### WHAT YOU NEED TO DO
Below are records; reproduce exactly the lines from the one that has "2375.4 us |" through the one that has "prediction was right.**", ends included, and nothing more.

Start of DATASET RECORDS

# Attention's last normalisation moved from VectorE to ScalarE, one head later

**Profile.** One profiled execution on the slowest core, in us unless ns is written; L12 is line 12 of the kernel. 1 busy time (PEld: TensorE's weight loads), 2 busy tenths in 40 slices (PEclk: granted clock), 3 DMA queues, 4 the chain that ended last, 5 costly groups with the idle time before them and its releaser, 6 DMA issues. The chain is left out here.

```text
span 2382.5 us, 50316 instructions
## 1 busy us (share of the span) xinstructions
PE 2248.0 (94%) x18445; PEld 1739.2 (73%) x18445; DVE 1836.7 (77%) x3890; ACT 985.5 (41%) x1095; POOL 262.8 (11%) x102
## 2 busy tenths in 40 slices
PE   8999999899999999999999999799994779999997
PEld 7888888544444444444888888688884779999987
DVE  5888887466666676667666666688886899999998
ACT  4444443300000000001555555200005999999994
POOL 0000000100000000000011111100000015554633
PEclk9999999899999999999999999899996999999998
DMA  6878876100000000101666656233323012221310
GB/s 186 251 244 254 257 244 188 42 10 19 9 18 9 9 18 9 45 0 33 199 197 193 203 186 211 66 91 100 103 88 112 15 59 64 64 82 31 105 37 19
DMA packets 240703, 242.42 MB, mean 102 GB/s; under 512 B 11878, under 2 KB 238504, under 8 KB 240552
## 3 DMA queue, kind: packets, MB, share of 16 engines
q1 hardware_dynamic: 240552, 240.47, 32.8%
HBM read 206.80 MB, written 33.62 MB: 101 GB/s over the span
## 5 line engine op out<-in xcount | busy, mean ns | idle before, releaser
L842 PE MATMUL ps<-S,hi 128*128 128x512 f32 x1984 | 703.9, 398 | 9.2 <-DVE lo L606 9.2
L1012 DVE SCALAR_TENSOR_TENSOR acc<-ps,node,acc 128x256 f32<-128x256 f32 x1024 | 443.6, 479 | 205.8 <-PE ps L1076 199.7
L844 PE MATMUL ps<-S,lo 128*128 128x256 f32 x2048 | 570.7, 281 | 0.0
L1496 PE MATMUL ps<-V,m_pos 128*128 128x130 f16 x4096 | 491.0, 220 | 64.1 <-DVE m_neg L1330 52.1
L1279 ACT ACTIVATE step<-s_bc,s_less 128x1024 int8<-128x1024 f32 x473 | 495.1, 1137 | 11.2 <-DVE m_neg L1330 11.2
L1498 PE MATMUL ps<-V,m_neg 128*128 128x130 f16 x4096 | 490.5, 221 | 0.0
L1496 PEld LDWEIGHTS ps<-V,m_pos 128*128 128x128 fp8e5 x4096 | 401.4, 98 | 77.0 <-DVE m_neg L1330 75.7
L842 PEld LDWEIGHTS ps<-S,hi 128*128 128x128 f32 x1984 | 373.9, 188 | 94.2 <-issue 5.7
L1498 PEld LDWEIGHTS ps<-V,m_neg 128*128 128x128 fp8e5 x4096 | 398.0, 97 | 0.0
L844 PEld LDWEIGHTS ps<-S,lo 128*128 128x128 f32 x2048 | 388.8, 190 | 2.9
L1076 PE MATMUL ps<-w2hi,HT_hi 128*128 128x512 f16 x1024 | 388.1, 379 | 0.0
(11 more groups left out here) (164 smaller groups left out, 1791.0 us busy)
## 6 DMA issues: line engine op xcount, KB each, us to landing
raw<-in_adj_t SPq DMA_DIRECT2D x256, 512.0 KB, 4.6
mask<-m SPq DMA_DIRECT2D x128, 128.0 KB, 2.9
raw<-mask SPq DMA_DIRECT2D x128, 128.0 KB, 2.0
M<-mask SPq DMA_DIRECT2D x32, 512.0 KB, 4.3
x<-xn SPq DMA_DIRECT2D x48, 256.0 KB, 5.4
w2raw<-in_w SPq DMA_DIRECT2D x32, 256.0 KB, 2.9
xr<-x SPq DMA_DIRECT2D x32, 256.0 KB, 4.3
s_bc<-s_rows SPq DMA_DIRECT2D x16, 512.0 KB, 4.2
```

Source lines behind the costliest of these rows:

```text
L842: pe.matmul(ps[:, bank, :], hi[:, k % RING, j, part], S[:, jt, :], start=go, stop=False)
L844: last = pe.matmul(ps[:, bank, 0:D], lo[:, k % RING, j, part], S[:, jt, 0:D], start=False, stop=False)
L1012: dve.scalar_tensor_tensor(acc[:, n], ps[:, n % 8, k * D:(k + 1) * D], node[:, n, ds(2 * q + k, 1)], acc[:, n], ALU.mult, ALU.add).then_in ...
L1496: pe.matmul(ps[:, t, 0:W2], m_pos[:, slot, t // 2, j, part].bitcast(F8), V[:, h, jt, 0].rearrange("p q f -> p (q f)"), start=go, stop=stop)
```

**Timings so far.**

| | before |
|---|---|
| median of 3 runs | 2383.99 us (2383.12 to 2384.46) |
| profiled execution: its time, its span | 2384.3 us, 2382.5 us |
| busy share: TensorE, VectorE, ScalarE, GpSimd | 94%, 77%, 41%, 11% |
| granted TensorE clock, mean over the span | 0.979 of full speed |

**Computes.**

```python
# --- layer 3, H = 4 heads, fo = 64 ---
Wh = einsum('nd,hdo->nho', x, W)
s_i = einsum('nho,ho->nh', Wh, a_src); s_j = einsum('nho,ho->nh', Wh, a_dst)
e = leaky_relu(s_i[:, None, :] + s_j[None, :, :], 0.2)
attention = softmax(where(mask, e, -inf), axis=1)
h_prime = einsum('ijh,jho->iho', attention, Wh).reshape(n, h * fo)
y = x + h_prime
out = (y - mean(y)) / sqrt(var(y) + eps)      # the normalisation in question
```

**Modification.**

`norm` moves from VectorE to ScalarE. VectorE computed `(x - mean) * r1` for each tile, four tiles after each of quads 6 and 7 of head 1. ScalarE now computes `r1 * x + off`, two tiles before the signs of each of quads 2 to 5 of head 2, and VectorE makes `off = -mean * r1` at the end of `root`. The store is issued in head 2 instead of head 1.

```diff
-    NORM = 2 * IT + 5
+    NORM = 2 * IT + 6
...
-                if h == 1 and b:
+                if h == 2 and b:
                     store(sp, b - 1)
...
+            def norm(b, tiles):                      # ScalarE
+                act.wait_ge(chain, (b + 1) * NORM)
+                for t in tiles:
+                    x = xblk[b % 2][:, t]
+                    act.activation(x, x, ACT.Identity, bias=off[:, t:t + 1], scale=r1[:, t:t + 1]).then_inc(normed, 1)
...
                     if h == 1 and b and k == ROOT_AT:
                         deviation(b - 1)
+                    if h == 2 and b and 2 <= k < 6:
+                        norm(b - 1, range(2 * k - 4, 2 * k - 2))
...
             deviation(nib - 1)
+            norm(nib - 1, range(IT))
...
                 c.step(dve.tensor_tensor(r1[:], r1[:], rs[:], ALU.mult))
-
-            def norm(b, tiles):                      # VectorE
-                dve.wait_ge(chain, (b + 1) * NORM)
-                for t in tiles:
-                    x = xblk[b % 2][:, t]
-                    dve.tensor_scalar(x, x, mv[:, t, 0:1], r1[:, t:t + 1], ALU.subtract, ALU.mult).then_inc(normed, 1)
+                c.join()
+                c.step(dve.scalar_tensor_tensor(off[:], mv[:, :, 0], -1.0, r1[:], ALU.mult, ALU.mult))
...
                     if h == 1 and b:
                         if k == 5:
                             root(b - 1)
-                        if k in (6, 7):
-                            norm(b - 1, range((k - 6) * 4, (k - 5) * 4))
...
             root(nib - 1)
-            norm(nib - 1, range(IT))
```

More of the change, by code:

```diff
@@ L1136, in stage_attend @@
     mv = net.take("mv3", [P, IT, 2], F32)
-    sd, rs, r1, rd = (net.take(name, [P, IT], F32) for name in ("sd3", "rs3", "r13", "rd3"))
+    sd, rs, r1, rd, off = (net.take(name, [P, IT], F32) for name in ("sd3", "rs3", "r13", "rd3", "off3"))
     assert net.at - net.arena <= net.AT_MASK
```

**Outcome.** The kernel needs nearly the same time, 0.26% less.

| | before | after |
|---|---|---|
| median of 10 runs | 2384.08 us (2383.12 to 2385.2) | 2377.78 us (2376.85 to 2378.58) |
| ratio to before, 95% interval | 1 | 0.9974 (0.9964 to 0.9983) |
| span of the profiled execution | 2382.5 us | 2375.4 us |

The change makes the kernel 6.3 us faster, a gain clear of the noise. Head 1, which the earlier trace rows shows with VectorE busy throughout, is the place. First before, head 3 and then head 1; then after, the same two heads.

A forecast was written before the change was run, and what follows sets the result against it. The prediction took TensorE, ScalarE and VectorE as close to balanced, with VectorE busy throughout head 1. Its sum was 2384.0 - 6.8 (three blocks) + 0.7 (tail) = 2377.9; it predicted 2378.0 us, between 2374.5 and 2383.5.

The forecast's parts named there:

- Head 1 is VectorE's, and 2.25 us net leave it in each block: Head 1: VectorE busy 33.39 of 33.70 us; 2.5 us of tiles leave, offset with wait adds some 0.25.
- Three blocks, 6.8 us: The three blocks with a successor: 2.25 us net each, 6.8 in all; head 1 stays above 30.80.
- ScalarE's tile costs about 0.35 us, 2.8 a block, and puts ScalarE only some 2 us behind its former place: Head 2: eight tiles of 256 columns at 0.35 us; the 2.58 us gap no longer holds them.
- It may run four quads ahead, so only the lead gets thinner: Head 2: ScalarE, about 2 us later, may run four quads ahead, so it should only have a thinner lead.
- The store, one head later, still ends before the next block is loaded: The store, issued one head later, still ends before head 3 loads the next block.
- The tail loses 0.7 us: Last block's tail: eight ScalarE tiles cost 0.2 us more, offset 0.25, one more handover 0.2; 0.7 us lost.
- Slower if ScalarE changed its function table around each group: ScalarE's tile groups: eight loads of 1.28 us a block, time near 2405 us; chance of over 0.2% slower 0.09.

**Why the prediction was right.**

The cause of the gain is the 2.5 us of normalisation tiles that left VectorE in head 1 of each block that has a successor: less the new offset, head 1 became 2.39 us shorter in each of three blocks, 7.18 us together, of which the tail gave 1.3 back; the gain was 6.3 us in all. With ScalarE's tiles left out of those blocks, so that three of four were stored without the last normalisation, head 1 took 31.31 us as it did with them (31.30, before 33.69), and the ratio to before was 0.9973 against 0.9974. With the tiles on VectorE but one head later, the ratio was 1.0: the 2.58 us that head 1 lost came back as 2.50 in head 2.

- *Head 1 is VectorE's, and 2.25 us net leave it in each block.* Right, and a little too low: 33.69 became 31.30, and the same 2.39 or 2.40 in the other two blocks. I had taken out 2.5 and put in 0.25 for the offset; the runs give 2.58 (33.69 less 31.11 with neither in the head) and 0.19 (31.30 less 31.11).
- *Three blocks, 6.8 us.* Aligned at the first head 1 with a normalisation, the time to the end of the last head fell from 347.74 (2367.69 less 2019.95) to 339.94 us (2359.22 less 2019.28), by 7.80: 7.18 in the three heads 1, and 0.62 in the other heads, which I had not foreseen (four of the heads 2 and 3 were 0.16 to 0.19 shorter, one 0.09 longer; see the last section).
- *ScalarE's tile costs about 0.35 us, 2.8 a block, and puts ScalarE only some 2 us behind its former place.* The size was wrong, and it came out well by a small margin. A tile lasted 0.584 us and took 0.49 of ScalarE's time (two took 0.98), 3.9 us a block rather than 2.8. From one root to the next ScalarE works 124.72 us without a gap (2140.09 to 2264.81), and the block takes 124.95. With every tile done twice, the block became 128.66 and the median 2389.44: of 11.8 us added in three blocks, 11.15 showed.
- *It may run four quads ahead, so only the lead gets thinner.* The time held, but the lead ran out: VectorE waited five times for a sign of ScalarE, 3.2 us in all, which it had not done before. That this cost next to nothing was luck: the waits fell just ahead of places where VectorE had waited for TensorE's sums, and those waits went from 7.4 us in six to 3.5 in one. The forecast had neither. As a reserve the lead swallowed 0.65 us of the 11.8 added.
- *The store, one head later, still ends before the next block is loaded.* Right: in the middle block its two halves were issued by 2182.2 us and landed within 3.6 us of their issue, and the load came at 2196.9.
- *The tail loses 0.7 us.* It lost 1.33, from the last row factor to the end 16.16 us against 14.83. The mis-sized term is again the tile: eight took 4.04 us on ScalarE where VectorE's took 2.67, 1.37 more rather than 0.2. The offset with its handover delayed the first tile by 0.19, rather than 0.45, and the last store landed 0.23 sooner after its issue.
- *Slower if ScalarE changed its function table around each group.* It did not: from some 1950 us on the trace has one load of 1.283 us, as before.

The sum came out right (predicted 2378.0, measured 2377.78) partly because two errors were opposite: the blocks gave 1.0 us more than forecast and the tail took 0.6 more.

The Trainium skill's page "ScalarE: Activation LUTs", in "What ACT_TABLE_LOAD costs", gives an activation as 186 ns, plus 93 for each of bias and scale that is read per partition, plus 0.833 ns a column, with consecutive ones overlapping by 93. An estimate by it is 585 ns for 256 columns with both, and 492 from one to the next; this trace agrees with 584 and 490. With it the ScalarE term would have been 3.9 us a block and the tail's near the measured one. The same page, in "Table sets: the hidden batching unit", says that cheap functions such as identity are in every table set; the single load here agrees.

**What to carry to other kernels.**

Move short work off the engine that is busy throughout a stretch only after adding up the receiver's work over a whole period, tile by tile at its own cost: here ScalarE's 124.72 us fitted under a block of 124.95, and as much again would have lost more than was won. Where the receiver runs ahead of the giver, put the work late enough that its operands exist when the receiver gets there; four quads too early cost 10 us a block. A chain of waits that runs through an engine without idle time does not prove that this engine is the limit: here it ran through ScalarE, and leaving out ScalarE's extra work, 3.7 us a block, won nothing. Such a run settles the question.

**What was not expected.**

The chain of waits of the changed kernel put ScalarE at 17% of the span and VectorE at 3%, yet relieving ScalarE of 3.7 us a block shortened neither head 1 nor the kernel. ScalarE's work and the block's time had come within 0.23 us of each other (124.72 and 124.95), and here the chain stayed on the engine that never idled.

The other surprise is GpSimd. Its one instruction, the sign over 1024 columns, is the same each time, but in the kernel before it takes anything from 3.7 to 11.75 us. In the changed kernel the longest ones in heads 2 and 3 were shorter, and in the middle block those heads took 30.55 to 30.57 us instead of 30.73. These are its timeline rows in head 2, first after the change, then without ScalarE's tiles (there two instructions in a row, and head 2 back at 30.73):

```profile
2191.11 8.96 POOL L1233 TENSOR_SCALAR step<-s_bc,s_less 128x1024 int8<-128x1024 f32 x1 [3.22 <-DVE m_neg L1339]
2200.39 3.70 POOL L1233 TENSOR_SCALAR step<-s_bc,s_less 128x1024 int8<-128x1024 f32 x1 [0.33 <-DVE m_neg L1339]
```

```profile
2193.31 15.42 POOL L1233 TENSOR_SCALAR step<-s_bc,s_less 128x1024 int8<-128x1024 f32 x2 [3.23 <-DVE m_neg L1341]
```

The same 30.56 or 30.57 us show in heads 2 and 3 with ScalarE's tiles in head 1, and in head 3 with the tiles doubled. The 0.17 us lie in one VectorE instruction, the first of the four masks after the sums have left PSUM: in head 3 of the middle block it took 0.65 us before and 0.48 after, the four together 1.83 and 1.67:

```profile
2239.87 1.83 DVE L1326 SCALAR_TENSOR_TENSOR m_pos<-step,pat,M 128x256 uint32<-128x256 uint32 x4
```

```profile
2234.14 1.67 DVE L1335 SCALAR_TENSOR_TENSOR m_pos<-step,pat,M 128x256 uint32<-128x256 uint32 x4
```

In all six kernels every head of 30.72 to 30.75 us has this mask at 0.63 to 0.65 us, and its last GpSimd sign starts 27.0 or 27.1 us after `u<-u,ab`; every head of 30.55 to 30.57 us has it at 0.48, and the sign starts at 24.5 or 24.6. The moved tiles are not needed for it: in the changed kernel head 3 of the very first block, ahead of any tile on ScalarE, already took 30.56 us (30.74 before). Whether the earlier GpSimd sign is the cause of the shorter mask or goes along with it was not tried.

End of DATASET RECORDS

### EXERCISE SOLUTION
| span of the profiled execution | 2382.5 us | 2375.4 us |

The change makes the kernel 6.3 us faster, a gain clear of the noise. Head 1, which the earlier trace rows shows with VectorE busy throughout, is the place. First before, head 3 and then head 1; then after, the same two heads.

A forecast was written before the change was run, and what follows sets the result against it. The prediction took TensorE, ScalarE and VectorE as close to balanced, with VectorE busy throughout head 1. Its sum was 2384.0 - 6.8 (three blocks) + 0.7 (tail) = 2377.9; it predicted 2378.0 us, between 2374.5 and 2383.5.

The forecast's parts named there:

- Head 1 is VectorE's, and 2.25 us net leave it in each block: Head 1: VectorE busy 33.39 of 33.70 us; 2.5 us of tiles leave, offset with wait adds some 0.25.
- Three blocks, 6.8 us: The three blocks with a successor: 2.25 us net each, 6.8 in all; head 1 stays above 30.80.
- ScalarE's tile costs about 0.35 us, 2.8 a block, and puts ScalarE only some 2 us behind its former place: Head 2: eight tiles of 256 columns at 0.35 us; the 2.58 us gap no longer holds them.
- It may run four quads ahead, so only the lead gets thinner: Head 2: ScalarE, about 2 us later, may run four quads ahead, so it should only have a thinner lead.
- The store, one head later, still ends before the next block is loaded: The store, issued one head later, still ends before head 3 loads the next block.
- The tail loses 0.7 us: Last block's tail: eight ScalarE tiles cost 0.2 us more, offset 0.25, one more handover 0.2; 0.7 us lost.
- Slower if ScalarE changed its function table around each group: ScalarE's tile groups: eight loads of 1.28 us a block, time near 2405 us; chance of over 0.2% slower 0.09.

**Why the prediction was right.**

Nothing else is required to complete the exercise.